__Task brief__:
Look through the data below. Pick out the lines holding the string "class".
____ Stored data
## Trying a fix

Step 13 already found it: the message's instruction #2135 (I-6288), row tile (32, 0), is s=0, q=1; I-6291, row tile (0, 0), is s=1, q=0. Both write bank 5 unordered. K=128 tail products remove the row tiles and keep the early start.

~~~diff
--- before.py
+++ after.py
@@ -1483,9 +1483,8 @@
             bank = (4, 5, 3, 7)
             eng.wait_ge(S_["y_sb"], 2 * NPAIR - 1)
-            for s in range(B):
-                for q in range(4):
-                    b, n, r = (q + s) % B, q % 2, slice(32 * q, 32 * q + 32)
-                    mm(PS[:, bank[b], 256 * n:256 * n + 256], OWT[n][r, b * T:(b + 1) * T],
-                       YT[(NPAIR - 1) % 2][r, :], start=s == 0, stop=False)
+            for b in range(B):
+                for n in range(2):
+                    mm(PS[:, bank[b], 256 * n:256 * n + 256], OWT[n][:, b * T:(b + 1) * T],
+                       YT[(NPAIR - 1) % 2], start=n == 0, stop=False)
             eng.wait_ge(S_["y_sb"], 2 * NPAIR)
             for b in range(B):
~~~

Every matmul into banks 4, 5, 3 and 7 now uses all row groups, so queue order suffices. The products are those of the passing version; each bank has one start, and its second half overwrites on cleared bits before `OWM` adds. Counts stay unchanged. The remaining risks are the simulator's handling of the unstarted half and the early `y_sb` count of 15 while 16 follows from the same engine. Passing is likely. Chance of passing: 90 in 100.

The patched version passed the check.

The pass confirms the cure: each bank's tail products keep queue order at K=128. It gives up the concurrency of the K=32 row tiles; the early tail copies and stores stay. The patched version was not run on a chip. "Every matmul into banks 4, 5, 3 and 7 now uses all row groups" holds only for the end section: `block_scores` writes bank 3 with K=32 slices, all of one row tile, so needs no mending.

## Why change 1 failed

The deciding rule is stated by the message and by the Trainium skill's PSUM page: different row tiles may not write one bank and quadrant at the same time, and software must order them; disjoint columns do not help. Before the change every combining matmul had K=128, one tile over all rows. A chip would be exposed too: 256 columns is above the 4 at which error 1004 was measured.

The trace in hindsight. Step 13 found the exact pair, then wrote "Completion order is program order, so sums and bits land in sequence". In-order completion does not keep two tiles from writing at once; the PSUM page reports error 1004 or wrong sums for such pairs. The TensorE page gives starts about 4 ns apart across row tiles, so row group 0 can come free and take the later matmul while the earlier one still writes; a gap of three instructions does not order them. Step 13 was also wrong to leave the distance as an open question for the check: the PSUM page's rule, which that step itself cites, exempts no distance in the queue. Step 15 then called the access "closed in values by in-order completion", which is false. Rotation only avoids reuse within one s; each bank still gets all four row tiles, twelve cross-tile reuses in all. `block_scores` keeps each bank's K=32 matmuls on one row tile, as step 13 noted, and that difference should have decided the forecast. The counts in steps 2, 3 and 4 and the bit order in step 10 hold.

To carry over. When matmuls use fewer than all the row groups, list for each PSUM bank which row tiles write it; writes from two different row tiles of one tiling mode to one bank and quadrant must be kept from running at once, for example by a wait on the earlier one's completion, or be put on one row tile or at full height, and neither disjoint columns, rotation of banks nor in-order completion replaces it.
________
____ Stored data
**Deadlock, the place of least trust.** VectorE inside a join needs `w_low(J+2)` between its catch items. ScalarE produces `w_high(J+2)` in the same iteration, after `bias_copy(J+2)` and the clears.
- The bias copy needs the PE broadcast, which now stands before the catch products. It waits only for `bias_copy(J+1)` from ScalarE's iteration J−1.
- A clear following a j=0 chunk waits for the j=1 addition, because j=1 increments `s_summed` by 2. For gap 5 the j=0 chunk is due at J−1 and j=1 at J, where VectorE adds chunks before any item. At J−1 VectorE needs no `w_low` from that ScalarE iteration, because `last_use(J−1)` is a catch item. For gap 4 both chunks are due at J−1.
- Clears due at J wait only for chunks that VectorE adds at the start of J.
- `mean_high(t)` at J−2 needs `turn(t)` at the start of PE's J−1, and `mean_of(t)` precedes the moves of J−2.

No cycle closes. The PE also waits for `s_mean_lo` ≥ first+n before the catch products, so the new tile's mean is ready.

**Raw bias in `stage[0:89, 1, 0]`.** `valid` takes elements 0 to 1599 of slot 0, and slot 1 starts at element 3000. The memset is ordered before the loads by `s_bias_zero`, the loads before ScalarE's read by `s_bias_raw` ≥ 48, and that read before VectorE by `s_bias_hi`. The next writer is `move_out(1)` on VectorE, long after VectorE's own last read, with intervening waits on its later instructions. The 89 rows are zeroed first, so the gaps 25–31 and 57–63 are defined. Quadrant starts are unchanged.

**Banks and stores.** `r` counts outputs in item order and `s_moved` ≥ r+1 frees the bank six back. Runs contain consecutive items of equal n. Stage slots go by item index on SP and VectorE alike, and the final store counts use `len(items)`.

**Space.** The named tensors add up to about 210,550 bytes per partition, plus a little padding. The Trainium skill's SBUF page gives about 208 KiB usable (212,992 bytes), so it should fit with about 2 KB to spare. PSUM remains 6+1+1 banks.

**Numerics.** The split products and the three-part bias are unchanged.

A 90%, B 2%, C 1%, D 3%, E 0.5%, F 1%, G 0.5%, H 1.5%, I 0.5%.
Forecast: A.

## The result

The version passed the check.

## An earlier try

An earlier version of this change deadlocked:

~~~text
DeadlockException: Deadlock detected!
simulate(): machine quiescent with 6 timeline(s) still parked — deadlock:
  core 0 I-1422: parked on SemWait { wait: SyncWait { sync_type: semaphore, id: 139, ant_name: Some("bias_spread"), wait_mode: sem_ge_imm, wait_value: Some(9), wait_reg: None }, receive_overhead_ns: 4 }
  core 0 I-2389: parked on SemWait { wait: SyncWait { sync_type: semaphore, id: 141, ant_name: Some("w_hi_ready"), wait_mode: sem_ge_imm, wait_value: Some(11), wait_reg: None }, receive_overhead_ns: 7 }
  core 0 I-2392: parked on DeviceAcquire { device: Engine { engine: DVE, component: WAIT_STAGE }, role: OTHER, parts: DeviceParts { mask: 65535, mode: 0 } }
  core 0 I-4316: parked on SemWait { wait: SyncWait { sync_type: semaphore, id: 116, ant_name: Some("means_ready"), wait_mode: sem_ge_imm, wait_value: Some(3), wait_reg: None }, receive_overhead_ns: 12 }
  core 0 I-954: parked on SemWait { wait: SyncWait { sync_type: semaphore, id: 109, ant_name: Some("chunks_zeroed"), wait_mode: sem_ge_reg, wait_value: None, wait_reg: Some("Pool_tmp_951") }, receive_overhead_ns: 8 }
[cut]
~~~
________
____ Stored data
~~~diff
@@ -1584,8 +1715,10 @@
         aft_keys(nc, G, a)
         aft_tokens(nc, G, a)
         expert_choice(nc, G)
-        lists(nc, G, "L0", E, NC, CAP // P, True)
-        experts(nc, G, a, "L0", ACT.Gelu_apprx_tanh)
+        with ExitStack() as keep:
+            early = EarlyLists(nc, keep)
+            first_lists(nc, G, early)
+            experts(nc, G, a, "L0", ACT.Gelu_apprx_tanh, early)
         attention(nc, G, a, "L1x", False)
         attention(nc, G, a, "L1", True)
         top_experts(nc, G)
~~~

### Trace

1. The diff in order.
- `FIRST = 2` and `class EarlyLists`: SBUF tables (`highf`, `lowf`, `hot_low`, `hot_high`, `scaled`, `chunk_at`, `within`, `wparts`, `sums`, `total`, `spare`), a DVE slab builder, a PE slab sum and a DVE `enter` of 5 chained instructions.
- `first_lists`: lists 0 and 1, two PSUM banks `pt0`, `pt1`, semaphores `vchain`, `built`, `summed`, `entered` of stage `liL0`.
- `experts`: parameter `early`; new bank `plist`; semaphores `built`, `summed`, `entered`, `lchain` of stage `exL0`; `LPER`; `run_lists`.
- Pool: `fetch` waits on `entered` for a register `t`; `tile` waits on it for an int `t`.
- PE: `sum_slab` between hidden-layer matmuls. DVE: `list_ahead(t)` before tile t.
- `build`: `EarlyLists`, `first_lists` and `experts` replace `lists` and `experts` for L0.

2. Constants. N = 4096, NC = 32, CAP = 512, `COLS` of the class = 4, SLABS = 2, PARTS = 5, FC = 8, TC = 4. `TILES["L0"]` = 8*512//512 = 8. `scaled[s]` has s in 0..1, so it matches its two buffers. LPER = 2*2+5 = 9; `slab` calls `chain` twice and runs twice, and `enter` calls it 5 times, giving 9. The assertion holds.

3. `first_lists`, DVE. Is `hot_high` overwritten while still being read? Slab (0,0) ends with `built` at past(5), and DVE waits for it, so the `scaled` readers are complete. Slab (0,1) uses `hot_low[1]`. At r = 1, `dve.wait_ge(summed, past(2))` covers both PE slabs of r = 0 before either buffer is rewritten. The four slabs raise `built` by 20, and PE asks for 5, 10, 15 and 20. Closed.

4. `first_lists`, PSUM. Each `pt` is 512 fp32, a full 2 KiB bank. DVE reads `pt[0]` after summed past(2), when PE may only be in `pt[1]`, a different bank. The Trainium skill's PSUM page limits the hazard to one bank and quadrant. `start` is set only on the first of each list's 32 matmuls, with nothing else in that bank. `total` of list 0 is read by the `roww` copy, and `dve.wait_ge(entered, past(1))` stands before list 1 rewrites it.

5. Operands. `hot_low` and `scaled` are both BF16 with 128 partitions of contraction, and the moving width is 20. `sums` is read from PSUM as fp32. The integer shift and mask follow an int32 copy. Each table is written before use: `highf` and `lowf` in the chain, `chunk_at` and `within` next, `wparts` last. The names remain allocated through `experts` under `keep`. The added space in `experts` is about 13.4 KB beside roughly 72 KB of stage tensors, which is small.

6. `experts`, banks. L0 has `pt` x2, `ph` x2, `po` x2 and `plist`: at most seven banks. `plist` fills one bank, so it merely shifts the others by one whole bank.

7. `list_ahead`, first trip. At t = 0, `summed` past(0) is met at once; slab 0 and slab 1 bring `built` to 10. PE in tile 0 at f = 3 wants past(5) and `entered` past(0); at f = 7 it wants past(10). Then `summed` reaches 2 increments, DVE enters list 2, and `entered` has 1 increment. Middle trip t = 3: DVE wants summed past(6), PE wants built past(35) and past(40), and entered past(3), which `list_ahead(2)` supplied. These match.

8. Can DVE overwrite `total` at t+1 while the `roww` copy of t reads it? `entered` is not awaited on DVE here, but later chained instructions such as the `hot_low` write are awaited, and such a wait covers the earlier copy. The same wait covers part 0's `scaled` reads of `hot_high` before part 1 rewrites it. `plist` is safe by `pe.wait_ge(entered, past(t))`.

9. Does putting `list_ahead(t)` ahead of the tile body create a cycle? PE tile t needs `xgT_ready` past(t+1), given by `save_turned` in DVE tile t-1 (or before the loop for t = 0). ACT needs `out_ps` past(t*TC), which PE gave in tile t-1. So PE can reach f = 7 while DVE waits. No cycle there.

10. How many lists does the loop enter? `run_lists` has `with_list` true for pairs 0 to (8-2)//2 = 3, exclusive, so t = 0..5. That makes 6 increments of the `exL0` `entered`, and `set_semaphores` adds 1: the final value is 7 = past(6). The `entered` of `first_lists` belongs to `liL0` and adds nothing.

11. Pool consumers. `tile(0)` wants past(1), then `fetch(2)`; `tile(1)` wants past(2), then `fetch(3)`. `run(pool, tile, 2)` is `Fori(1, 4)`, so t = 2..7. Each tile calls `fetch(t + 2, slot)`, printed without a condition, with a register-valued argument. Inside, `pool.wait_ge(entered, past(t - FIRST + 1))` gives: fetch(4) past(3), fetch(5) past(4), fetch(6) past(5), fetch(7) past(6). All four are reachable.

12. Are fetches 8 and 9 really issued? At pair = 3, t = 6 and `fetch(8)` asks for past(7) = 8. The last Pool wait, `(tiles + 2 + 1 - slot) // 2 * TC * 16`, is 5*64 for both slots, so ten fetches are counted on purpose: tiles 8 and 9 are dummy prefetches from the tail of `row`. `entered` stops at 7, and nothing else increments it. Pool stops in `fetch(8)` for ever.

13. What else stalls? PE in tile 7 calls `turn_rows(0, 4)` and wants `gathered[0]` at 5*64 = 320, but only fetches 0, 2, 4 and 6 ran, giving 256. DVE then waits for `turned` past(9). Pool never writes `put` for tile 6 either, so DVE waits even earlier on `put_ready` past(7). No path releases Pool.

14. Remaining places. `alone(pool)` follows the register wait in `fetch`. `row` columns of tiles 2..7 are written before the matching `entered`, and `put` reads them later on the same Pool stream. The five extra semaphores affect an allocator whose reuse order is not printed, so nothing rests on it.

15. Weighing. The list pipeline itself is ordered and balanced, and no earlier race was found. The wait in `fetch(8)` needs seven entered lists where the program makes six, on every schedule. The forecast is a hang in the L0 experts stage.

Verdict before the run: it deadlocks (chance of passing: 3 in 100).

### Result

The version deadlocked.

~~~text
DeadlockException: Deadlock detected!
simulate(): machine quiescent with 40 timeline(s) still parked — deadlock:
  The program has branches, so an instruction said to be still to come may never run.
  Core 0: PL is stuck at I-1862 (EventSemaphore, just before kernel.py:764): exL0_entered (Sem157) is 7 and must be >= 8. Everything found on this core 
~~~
________
__Answer section__:
- `FIRST = 2` and `class EarlyLists`: SBUF tables (`highf`, `lowf`, `hot_low`, `hot_high`, `scaled`, `chunk_at`, `within`, `wparts`, `sums`, `total`, `spare`), a DVE slab builder, a PE slab sum and a DVE `enter` of 5 chained instructions.
2. Constants. N = 4096, NC = 32, CAP = 512, `COLS` of the class = 4, SLABS = 2, PARTS = 5, FC = 8, TC = 4. `TILES["L0"]` = 8*512//512 = 8. `scaled[s]` has s in 0..1, so it matches its two buffers. LPER = 2*2+5 = 9; `slab` calls `chain` twice and runs twice, and `enter` calls it 5 times, giving 9. The assertion holds.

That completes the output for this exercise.